Ketika ditemukan adanya siswa terdeteksi disleksia, harapannya murid tersebut dapat diberikan penanganan yang tepat dan sesuai.
“Biasanya kita menganggap siswa yang tidak pintar (bodoh) karena tidak bisa membaca, tidak bisa menulis. Biasanya mulai terlihat di kelas antara 1-3 karena mungkin sesungguhnya mereka mengalami gangguan disleksia tersebut, dan seharusnya dilakukan suatu penanganan yang sesuai. Mungkin karena memang selama ini kita tidak mengetahui adanya kelainan disleksia yang dialami siswa tersebut, sehingga penanganan kita kurang tepat dan akurat. Harapannya dengan tes awal ini anak-anak disleksia dapat cepat terbantu, bisa jadi murid tersebut malah memiliki potensi yang luar biasa karena secara IQ mereka di atas rata-rata,” urai Sri.

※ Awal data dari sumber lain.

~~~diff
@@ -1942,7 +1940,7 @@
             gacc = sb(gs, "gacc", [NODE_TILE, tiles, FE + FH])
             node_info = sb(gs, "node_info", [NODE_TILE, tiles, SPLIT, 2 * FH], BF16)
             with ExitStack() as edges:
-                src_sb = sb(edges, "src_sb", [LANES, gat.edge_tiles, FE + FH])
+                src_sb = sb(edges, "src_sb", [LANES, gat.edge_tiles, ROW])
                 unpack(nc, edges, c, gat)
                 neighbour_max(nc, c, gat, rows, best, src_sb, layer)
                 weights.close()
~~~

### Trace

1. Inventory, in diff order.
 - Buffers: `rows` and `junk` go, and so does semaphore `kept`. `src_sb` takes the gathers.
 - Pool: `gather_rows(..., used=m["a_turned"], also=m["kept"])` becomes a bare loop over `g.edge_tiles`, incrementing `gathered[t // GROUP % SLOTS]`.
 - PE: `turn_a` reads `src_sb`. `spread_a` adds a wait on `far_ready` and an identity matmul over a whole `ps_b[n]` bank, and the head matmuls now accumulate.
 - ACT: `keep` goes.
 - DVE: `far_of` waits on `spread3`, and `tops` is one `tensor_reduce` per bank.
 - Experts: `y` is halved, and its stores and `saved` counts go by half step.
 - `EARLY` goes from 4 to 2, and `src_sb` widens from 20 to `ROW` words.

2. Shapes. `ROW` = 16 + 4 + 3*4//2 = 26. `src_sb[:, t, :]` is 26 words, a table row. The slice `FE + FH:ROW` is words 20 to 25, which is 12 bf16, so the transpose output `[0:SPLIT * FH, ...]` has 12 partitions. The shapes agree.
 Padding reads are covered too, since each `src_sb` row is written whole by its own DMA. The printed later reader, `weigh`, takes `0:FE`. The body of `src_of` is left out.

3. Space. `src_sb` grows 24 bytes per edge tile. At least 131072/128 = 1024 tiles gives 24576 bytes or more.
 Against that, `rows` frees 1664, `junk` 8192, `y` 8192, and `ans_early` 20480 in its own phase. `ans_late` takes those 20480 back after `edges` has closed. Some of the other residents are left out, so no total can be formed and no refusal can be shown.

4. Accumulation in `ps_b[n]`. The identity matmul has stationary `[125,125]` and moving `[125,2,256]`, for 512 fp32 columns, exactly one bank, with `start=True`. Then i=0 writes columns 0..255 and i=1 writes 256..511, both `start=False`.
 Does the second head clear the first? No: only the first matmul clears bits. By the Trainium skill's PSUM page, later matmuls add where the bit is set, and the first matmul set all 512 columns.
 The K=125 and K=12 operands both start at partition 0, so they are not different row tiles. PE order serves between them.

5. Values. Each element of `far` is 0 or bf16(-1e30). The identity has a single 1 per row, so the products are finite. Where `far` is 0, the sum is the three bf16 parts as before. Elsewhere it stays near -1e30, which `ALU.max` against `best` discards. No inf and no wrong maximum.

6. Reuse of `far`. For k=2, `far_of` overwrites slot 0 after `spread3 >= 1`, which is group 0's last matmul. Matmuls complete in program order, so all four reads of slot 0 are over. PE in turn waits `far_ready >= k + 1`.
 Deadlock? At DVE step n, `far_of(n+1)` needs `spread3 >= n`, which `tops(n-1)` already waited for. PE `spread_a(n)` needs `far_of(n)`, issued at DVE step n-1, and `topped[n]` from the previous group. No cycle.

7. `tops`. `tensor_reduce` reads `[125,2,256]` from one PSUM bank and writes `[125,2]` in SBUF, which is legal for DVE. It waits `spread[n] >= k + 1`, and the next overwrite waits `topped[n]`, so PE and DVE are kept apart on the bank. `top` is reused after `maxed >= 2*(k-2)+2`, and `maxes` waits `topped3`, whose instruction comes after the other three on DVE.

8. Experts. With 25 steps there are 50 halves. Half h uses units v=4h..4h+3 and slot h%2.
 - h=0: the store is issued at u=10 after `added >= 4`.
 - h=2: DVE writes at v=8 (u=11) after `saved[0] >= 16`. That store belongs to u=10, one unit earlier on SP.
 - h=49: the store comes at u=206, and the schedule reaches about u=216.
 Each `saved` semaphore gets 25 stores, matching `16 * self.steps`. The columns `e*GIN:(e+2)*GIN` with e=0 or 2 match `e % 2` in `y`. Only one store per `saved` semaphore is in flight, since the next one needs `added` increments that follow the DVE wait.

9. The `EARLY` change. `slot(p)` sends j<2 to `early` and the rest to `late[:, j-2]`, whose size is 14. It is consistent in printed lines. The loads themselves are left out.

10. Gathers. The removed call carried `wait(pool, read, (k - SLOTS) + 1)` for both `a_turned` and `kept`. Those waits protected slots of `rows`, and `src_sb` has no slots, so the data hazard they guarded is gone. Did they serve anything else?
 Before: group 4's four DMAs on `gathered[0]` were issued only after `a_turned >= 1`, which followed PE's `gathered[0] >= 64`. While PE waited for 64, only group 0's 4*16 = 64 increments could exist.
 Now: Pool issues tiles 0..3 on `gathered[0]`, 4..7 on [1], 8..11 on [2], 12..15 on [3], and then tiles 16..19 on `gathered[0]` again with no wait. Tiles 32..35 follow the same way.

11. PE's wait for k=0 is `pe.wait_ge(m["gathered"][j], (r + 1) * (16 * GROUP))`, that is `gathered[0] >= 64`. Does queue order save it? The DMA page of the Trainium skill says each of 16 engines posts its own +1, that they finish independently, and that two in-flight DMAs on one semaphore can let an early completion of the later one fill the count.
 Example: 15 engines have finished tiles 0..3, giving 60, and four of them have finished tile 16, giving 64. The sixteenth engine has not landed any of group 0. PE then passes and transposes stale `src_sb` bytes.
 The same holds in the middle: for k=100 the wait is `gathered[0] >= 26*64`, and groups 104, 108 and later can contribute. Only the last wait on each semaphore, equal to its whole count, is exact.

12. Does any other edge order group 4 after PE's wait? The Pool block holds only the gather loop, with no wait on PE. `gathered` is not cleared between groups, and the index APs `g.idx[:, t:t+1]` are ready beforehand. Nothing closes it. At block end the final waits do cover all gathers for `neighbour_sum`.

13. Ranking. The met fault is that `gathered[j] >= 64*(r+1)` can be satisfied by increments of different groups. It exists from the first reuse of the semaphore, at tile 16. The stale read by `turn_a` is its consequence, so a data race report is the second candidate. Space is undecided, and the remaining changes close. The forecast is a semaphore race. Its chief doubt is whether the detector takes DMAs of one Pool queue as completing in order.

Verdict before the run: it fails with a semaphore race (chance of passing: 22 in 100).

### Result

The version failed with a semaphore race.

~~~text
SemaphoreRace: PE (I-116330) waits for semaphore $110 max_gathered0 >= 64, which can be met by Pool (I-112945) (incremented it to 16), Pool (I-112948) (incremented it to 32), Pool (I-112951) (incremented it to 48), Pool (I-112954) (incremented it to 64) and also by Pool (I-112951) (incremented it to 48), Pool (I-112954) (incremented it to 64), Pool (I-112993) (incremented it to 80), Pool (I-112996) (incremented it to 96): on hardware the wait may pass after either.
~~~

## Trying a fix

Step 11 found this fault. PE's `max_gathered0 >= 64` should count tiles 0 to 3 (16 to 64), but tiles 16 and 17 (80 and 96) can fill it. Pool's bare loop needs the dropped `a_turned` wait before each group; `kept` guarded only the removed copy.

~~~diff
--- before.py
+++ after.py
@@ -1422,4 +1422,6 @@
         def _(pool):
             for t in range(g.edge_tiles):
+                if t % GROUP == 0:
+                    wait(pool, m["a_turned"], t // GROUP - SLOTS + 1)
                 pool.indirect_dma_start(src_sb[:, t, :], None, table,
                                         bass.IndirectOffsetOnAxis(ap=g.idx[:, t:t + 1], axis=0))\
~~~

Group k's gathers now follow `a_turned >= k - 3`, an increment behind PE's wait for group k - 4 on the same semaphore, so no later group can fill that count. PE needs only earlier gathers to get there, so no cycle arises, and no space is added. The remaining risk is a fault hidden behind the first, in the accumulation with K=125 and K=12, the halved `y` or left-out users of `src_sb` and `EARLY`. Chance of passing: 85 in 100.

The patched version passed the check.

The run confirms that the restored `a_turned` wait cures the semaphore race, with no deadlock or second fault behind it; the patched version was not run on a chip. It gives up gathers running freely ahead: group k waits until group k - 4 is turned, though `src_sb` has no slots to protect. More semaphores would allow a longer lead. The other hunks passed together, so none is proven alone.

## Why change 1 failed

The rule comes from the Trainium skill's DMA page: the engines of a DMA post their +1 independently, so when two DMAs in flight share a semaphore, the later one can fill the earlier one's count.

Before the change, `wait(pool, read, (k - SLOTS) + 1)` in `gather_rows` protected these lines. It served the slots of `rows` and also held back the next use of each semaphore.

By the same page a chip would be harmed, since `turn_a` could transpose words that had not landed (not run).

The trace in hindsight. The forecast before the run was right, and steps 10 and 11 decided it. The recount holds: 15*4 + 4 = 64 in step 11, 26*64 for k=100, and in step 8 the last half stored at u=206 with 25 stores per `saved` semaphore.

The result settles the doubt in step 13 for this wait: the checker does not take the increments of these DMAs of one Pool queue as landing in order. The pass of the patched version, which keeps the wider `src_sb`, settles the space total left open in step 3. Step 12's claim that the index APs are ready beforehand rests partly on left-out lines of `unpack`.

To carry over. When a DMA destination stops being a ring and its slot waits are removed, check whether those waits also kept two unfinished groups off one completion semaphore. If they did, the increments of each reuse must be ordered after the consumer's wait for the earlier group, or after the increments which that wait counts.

Dalam proses pelaksanaannya, Sri mengatakan bahwa pihaknya bekerja sama dengan Dyslexia Genius Malaysia khususnya Pakar Disleksia Malaysia yaitu Encik Jaldeen Ali dengan memperkenalkan program SPTBiD yang telah di terapkan selama lebih dari 23 tahun di negara Malaysia.
“Untuk bagaimana metode atau model pembelajaran program tersebut saya belum tahu, saya hanya membantu mendata siswa untuk melakukan screening test disleksia saja,” tandasnya.
Sementara itu, menurut Direktur Program Dyslexia Genius Malaysia, Puan Bulan Ayu mengungkapkan tujuan dari kedatangannya ke Indonesia, khususnya Kota Tangerang adalah untuk memperkenalkan program SPTBiD yaitu program pengajaran kepada murid dengan disleksia, yang telah sukses diterapkan pada sekolah-sekolah umum di Malaysia.
"Kedatangan kami ke sini adalah untuk mengenalkan program SPTBiD pembelajaran bagi murid disleksia. Khususnya agar digunakan di kelas-kelas inklusif. Sehingga, anak-anak dengan disleksia dapat belajar di sekolah-sekolah biasa," ungkapnya.